----- Input for this task -----

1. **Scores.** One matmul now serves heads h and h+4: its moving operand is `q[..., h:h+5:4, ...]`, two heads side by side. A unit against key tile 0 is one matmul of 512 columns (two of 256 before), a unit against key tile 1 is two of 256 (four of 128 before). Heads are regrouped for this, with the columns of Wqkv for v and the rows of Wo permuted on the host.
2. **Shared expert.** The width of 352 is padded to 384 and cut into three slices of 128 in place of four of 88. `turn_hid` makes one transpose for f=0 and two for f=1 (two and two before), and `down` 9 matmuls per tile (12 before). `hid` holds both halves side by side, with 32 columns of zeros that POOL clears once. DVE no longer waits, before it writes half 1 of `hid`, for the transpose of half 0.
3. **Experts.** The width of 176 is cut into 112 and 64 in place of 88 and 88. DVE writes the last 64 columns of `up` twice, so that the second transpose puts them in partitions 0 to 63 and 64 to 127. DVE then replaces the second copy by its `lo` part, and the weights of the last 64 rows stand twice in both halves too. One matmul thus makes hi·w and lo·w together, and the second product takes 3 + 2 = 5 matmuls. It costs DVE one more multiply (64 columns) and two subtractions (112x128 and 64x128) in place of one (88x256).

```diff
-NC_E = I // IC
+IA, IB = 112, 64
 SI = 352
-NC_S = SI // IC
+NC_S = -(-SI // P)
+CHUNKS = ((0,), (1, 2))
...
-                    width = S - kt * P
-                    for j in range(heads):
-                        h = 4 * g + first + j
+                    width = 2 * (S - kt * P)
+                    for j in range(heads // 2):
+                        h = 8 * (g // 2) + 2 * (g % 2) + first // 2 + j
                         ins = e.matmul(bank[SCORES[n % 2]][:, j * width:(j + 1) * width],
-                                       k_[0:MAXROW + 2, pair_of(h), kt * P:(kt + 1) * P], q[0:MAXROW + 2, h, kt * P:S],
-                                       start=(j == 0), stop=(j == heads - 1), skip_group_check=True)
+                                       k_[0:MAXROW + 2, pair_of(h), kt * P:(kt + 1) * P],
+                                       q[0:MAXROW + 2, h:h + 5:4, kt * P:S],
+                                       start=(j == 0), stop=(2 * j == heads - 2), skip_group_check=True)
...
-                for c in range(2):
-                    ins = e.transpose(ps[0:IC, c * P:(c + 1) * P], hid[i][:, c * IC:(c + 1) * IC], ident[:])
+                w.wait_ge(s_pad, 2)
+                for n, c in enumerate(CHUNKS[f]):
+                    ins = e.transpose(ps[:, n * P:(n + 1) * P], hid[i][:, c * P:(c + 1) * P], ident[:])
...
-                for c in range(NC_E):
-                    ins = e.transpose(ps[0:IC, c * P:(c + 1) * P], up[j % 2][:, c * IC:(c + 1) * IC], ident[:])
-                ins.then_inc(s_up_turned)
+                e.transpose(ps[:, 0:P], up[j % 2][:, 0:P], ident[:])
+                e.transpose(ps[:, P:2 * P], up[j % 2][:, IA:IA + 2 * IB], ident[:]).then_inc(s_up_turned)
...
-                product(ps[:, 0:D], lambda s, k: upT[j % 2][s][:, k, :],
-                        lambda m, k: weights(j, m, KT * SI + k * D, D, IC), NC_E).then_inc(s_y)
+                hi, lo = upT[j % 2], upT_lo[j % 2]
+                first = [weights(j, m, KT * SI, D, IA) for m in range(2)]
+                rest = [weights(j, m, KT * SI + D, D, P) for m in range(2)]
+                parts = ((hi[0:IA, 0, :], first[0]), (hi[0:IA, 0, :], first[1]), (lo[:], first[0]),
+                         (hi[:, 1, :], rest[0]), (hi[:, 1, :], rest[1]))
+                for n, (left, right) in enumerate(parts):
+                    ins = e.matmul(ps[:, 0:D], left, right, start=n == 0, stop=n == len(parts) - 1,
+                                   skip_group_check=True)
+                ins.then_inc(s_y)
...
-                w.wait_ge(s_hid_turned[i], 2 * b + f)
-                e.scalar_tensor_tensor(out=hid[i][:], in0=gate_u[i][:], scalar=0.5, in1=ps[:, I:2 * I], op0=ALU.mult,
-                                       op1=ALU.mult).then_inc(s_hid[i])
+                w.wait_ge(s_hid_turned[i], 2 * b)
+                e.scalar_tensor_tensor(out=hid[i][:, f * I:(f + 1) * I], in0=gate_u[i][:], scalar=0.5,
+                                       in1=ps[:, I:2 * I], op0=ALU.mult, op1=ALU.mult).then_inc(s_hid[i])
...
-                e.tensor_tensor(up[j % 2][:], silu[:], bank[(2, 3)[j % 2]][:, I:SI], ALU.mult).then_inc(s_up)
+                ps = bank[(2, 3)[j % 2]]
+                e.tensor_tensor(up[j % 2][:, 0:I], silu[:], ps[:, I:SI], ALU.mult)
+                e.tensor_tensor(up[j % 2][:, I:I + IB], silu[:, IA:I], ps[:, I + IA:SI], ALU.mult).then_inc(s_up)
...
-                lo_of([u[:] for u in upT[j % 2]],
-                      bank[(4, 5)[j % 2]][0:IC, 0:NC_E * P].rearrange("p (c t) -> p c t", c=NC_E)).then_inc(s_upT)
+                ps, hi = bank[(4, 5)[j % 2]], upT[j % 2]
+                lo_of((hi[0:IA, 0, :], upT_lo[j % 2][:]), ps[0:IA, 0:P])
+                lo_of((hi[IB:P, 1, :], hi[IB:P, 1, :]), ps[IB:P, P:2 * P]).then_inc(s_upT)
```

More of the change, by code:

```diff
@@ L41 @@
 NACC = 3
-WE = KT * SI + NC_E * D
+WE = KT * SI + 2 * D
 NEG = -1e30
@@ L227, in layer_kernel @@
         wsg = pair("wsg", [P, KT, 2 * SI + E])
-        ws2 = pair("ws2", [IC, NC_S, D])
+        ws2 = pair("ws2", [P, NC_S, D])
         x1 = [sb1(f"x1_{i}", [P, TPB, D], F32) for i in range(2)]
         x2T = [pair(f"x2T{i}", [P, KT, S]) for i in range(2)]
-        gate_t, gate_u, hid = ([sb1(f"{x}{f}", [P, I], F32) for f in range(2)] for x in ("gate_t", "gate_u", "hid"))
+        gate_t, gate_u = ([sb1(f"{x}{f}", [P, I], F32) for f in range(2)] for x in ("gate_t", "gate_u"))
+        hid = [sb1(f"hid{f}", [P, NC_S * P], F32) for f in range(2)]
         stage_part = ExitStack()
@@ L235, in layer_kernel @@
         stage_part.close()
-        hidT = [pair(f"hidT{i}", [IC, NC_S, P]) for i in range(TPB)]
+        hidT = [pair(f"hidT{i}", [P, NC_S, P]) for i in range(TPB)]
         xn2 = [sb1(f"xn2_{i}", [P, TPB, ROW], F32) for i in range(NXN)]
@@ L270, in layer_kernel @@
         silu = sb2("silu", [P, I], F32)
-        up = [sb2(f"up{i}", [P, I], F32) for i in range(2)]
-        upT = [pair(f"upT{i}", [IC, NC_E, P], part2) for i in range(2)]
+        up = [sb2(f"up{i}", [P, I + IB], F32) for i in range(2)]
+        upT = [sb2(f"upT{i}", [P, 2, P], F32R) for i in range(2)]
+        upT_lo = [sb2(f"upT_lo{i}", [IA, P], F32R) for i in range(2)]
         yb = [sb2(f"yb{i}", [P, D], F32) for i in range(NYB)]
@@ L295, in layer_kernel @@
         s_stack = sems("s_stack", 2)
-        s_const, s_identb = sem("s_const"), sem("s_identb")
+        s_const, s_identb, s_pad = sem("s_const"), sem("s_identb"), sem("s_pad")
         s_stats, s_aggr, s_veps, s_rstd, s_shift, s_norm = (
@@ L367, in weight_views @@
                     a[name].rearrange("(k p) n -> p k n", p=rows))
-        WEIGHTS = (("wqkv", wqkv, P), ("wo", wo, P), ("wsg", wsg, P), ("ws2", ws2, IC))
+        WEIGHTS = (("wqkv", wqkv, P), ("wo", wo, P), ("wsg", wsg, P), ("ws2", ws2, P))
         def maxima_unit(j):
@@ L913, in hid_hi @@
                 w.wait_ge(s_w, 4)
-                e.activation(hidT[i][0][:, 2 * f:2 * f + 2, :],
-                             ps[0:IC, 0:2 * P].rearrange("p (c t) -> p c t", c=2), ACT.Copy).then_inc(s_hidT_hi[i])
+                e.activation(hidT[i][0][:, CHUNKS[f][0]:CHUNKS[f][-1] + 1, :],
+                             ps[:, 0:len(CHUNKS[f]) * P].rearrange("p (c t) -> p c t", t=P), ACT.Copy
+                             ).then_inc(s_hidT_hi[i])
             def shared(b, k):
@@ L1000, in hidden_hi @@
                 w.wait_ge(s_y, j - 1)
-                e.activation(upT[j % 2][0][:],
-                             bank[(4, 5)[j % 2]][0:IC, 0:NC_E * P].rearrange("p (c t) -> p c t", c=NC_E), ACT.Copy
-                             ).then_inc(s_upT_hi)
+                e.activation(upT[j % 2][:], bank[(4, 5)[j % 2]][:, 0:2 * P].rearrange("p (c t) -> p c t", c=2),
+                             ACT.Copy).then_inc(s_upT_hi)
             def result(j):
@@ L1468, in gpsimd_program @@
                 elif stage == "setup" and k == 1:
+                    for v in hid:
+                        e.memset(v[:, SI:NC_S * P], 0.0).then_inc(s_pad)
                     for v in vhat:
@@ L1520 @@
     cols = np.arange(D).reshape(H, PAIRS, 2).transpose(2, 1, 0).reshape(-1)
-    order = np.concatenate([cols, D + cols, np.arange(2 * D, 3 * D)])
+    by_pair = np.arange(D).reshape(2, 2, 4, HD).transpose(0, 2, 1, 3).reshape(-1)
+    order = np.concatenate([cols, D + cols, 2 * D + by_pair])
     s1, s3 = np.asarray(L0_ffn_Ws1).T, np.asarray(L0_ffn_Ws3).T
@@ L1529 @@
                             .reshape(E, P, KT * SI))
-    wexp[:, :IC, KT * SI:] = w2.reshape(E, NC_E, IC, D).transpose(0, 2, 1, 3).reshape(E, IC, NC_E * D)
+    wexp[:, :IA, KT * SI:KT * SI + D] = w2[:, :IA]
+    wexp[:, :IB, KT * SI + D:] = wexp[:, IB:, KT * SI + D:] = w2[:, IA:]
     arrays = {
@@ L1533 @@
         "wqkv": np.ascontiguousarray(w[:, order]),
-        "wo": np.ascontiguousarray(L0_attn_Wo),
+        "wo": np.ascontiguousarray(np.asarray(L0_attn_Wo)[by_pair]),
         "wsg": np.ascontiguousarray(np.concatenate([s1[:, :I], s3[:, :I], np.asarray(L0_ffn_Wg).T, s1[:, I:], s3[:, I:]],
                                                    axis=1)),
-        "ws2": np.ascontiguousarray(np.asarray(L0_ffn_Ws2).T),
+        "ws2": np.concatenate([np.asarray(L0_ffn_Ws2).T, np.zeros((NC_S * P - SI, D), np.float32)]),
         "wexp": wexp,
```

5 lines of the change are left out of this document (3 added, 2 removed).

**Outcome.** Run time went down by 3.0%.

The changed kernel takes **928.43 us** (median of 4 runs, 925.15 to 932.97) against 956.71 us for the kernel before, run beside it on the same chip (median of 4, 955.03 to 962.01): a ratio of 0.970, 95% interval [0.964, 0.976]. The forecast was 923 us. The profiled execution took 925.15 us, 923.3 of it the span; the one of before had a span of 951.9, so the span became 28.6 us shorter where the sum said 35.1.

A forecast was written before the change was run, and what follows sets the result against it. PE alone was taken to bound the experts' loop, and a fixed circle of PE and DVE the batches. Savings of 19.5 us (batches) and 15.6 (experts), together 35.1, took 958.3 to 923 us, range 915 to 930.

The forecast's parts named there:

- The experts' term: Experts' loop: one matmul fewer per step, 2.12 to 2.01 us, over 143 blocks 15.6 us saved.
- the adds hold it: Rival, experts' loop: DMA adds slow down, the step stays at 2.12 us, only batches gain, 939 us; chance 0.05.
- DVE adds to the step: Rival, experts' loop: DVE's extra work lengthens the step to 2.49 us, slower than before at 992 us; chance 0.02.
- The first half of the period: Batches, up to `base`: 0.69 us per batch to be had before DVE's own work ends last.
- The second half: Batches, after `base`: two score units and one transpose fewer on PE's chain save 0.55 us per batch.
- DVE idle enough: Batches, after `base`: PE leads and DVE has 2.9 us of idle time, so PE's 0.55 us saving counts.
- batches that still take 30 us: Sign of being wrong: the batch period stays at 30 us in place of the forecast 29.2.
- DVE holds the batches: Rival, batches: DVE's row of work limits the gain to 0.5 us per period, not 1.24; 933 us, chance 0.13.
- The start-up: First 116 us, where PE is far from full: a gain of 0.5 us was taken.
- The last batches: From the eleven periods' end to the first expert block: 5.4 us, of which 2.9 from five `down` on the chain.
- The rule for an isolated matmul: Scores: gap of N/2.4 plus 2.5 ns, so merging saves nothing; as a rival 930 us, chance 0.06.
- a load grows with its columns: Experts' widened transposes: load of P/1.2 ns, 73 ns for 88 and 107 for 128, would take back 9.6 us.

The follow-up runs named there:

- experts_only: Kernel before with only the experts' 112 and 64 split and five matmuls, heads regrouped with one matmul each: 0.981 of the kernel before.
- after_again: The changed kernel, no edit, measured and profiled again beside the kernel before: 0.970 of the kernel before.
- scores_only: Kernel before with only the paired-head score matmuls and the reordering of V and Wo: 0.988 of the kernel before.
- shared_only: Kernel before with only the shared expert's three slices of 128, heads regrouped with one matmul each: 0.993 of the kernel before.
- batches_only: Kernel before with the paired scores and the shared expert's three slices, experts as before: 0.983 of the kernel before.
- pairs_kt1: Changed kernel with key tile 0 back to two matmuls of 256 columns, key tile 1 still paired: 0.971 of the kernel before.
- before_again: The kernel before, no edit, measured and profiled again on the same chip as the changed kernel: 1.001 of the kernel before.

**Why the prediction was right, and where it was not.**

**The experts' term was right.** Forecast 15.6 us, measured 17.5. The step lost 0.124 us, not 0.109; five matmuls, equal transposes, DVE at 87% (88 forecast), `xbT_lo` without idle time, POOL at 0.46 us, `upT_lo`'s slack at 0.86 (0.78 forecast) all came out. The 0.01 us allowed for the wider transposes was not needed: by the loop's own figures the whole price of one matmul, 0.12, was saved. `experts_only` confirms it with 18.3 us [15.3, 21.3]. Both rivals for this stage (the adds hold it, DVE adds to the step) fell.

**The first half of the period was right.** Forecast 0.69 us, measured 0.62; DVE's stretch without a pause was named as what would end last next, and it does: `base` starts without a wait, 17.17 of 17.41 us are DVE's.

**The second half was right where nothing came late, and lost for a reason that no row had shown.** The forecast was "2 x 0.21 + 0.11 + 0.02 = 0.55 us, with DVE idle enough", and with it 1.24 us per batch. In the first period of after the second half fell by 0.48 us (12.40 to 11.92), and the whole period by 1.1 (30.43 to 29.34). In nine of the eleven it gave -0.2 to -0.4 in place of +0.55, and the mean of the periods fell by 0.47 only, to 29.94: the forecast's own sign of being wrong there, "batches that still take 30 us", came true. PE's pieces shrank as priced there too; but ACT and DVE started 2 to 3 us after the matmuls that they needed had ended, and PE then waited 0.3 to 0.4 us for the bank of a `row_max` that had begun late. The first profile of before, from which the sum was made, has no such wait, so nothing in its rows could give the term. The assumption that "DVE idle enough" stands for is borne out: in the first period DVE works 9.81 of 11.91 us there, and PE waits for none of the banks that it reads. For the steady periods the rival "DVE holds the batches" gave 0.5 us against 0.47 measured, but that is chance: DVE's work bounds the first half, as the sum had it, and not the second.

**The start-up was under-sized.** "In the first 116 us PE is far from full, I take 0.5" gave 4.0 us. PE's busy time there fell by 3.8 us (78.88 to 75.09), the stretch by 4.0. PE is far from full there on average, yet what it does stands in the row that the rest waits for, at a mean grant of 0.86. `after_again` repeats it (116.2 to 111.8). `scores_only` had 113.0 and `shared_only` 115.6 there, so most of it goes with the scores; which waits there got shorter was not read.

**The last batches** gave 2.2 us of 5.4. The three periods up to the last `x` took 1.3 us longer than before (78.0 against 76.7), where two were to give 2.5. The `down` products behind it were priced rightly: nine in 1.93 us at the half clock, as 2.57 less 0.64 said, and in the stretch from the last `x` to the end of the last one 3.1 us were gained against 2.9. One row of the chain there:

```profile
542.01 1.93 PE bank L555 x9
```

-----

→ **Instructions to follow**: If a line in the entries above contains the word "stop", copy it.

→ **Reply**:
-                                       start=(j == 0), stop=(j == heads - 1), skip_group_check=True)
+                                       start=(j == 0), stop=(2 * j == heads - 2), skip_group_check=True)
+                    ins = e.matmul(ps[:, 0:D], left, right, start=n == 0, stop=n == len(parts) - 1,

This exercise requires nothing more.